Computer executes only one programming language: its own machine code. Everything else is just people's own mess of how to convert something that usually resembles English to this machine code.
I feel the same way about OOP. When OOP was invented in the 70s and then popularized in C++ it solved real problems of scaling software with critical memory limitations. Now it’s just code style. It’s now excess unnecessary code to provide a familiar architecture that really gets in the way.

I just want to solve my software problems with portable solutions without excess decoration and vanity. My career has shown me the more code decorations a developer requires to deliver an application the more they are concerned about themselves and their own needs as opposed to the software problem/solution.
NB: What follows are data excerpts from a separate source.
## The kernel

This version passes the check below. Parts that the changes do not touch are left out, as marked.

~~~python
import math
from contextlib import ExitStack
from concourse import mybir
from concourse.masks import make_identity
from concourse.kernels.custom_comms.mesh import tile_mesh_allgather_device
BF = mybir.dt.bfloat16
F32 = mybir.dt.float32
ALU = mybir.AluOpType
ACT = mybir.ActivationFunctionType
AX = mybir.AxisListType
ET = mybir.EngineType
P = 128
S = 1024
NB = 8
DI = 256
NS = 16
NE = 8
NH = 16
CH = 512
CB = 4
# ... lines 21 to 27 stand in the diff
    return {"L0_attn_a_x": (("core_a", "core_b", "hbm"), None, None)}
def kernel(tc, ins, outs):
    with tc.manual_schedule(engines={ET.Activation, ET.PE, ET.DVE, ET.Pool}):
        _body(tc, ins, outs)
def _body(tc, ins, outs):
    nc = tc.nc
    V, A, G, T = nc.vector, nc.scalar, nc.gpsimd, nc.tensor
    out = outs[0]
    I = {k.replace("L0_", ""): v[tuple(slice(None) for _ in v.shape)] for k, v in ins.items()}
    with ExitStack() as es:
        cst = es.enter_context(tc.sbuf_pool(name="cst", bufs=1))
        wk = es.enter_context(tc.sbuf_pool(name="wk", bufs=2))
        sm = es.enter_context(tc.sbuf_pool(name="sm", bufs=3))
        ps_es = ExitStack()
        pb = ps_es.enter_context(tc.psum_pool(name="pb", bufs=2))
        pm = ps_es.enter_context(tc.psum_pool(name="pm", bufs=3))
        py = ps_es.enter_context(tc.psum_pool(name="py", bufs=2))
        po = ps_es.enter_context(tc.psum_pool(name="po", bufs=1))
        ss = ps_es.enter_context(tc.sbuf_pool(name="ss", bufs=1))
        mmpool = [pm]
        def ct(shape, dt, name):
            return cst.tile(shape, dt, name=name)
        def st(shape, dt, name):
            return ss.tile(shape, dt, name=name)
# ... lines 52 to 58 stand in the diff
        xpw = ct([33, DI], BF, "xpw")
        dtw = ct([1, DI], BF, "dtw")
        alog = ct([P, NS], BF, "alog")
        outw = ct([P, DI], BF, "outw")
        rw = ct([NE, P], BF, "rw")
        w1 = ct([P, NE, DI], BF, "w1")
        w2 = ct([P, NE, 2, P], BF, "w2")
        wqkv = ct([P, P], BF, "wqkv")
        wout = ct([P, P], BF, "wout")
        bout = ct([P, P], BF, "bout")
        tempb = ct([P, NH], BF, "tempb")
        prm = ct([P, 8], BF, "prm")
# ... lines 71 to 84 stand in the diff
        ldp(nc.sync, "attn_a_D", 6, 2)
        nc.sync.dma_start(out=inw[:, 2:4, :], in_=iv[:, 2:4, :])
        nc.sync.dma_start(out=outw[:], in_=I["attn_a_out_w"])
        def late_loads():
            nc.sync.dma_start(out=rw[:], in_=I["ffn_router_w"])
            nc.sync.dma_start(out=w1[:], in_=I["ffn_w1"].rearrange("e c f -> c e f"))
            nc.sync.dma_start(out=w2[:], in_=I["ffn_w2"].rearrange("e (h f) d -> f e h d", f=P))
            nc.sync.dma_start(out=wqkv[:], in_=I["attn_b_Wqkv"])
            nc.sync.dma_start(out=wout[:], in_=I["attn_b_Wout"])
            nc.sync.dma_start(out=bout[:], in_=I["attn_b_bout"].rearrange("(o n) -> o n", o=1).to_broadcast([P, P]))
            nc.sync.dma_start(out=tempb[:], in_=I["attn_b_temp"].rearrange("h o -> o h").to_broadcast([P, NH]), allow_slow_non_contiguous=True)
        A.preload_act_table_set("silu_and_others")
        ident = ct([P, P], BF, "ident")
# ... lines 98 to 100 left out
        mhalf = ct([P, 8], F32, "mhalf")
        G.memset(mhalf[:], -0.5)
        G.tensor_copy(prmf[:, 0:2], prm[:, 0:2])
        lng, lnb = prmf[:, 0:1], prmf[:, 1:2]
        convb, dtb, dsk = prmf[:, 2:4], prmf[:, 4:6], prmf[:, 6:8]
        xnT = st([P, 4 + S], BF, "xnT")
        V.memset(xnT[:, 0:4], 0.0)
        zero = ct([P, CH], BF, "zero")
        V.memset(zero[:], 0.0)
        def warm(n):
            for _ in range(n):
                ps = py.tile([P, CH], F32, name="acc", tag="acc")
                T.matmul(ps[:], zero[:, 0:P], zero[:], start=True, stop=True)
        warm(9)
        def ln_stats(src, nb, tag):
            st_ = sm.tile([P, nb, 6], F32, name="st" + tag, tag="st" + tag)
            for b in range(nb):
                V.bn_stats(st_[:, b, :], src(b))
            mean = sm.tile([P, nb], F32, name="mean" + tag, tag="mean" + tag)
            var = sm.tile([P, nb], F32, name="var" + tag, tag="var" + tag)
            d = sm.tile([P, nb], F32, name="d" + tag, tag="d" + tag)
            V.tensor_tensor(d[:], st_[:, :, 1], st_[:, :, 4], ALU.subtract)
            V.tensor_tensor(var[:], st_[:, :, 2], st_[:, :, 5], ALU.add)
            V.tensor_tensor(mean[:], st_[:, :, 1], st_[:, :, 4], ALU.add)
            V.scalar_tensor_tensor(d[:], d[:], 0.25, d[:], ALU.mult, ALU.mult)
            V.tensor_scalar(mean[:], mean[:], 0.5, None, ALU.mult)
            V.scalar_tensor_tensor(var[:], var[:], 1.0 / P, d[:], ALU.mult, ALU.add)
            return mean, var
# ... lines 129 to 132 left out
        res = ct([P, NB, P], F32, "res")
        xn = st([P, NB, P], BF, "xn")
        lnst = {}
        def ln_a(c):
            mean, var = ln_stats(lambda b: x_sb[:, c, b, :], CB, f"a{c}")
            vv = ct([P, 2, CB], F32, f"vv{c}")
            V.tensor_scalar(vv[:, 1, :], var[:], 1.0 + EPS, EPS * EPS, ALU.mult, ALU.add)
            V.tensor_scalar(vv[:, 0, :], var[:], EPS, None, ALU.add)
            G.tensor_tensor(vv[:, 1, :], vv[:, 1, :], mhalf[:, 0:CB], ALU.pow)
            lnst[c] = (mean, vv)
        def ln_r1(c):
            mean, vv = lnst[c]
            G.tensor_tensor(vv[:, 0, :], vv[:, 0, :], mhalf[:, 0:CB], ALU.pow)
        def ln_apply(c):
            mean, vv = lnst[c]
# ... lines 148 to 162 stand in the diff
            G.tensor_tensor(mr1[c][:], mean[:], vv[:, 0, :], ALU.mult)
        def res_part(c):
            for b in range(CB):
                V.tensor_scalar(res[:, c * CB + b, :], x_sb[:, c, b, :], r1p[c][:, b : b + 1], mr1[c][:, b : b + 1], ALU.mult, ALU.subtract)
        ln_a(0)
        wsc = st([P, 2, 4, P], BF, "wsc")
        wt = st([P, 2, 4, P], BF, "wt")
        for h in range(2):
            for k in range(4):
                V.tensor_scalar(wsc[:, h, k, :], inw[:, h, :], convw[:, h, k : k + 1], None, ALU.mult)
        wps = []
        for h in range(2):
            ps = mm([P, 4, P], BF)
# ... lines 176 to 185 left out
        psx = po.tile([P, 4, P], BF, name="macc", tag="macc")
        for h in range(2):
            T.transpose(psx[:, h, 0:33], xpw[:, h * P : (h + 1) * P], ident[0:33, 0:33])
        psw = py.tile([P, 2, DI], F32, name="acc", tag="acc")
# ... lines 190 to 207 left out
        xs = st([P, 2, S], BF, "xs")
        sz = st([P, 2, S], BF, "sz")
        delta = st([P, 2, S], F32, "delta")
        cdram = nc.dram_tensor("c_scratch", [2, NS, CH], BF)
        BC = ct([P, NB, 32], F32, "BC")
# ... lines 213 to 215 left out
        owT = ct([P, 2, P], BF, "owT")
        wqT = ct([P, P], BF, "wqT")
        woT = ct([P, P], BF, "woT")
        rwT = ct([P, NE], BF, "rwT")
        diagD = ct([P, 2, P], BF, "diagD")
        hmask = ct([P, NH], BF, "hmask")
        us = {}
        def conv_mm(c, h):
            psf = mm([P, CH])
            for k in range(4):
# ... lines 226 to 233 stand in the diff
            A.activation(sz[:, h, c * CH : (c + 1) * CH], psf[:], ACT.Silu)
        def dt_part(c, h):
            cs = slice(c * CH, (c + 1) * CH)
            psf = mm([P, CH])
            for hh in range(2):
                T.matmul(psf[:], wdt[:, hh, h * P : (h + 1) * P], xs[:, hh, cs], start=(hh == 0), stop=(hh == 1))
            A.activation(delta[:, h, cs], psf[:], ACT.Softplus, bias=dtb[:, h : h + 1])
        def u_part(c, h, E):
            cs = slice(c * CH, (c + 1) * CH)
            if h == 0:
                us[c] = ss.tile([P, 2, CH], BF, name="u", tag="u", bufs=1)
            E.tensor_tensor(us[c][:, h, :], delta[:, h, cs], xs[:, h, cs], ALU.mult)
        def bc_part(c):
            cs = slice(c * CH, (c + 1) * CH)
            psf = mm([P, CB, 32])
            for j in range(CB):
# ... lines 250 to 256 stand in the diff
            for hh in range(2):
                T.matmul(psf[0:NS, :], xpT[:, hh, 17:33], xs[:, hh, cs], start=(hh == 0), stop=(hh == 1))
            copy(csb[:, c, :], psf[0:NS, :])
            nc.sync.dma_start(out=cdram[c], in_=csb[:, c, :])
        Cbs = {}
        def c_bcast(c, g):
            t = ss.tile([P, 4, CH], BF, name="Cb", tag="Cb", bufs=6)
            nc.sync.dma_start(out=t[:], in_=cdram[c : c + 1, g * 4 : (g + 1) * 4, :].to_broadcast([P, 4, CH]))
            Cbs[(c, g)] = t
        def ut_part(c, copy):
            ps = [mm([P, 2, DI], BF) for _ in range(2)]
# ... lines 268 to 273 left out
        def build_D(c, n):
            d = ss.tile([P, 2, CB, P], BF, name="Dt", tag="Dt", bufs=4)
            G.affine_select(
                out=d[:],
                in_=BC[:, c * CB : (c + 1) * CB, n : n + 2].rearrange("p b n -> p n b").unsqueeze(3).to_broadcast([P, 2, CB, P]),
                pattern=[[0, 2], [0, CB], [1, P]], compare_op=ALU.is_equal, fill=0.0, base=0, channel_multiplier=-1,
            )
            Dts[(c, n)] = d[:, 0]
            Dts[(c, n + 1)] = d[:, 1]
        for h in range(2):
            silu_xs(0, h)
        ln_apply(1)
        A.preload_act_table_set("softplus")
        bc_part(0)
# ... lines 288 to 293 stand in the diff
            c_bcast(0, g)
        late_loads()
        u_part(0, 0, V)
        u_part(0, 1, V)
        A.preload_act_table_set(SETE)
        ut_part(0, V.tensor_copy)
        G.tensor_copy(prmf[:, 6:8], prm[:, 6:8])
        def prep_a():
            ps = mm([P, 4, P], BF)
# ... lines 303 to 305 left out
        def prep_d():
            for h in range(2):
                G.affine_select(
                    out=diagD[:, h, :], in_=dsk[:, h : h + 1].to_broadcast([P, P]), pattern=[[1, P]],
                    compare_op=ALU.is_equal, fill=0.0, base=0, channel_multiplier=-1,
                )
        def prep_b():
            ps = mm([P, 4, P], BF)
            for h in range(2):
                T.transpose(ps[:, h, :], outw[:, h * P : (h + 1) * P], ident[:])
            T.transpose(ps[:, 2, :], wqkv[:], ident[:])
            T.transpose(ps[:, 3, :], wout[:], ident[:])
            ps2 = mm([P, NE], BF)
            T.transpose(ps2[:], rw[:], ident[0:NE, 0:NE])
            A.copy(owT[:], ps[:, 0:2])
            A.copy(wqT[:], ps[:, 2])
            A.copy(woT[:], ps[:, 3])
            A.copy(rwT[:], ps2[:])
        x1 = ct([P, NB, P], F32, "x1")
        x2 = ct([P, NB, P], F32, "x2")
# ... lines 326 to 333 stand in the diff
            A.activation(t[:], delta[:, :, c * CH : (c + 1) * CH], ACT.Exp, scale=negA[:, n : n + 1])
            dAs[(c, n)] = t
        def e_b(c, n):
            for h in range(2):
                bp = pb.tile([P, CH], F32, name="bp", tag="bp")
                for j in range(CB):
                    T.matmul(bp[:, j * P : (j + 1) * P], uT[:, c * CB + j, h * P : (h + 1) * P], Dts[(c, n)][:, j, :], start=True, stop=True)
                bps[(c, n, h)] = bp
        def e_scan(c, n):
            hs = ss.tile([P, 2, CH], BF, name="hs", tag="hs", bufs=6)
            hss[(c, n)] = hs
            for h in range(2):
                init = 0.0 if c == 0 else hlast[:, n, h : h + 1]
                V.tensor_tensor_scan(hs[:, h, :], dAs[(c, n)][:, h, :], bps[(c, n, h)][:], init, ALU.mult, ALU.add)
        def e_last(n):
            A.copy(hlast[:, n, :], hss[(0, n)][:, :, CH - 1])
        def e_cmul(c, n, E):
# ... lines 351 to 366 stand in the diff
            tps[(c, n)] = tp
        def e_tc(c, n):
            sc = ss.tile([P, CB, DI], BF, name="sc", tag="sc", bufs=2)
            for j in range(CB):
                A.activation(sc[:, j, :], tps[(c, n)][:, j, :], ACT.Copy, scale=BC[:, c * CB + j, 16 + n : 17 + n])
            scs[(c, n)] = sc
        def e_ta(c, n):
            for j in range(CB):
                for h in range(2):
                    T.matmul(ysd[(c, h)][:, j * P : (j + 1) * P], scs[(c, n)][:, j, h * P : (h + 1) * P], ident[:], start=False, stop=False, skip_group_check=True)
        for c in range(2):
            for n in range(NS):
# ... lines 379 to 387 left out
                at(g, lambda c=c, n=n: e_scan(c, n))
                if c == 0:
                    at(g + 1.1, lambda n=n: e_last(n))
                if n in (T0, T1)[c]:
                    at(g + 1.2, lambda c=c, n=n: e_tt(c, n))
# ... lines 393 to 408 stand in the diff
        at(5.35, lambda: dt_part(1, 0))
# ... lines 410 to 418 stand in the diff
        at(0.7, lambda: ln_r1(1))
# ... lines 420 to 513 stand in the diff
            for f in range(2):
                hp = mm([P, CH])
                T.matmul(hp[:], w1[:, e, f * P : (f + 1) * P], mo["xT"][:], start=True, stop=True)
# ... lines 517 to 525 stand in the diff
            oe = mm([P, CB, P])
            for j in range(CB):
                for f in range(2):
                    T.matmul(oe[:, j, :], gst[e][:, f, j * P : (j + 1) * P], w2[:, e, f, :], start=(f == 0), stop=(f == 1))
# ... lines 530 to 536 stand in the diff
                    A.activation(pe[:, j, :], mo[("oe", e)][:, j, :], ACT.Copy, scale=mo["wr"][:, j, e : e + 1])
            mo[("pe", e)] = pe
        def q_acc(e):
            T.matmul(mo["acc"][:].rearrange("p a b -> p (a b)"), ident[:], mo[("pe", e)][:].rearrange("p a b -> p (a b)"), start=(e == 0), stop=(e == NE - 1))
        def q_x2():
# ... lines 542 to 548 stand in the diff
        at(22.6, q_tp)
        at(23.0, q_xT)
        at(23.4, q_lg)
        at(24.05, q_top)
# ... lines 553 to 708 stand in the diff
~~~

Certain domains are a lot more wide open than others though. If you want to develop a command-line program that does something with files and possibly the network, then many many languages are suitable. If you want to develop a proper desktop GUI application (using mature design/layout tooling, naturally) then the field of suitable languages is cut down massively, and trying to shoehorn one in is indeed inadvisable.
The only people who obsess over languages are the core contributors (1%) or the guy who has been a mid level senior for 20 years and kind of stopped growing/learning years ago (95%)

Everyone else is the SWE turned entrepreneur who doesn’t give a fuck and just wants fastest ROI. Aka using a hammer instead of a saw to put in a nail.

I don’t agree with this. If you found your favorite type of car, then that’s your preference. Each car can take you to roughly same place (unless you have a specific use case like off-road). If you a preference for a language, but your use case needs another language, then use case trumps preference. It’s silly to belittle a language preference given the facts.

Some languages and ecosystems are delightful to work with and people absolutely make reasonable trade offs to stay in them.

That’s not what I said at all in relation to the OP.

You and I agree. We are discussing people who don’t understand this nuance. That’s the majority of people I’ve met.

That’s why i said we use a hammer for a nail, and not a saw. Aka using the tool that makes sense.

> Are you trying to have fun with programming languages? Or, are you trying to get things done quickly in programming languages? Speed is infinitely more important than fun.

I mean what if I am trying to have fun?

I'm only half joking. For work, your philosophy is correct. But at home, it's fine to give up a little convenience if you have more fun with a different language.

Why not both? For work or commerce, best tool. But have a passion project in your beloved language.
Each passion project should be built in the language most suitable for that project, not based on love.
Complexity is job security for less intelligent. The world is full of these senior developers holding onto their $100k+ jobs when all they do is sit in meetings all day.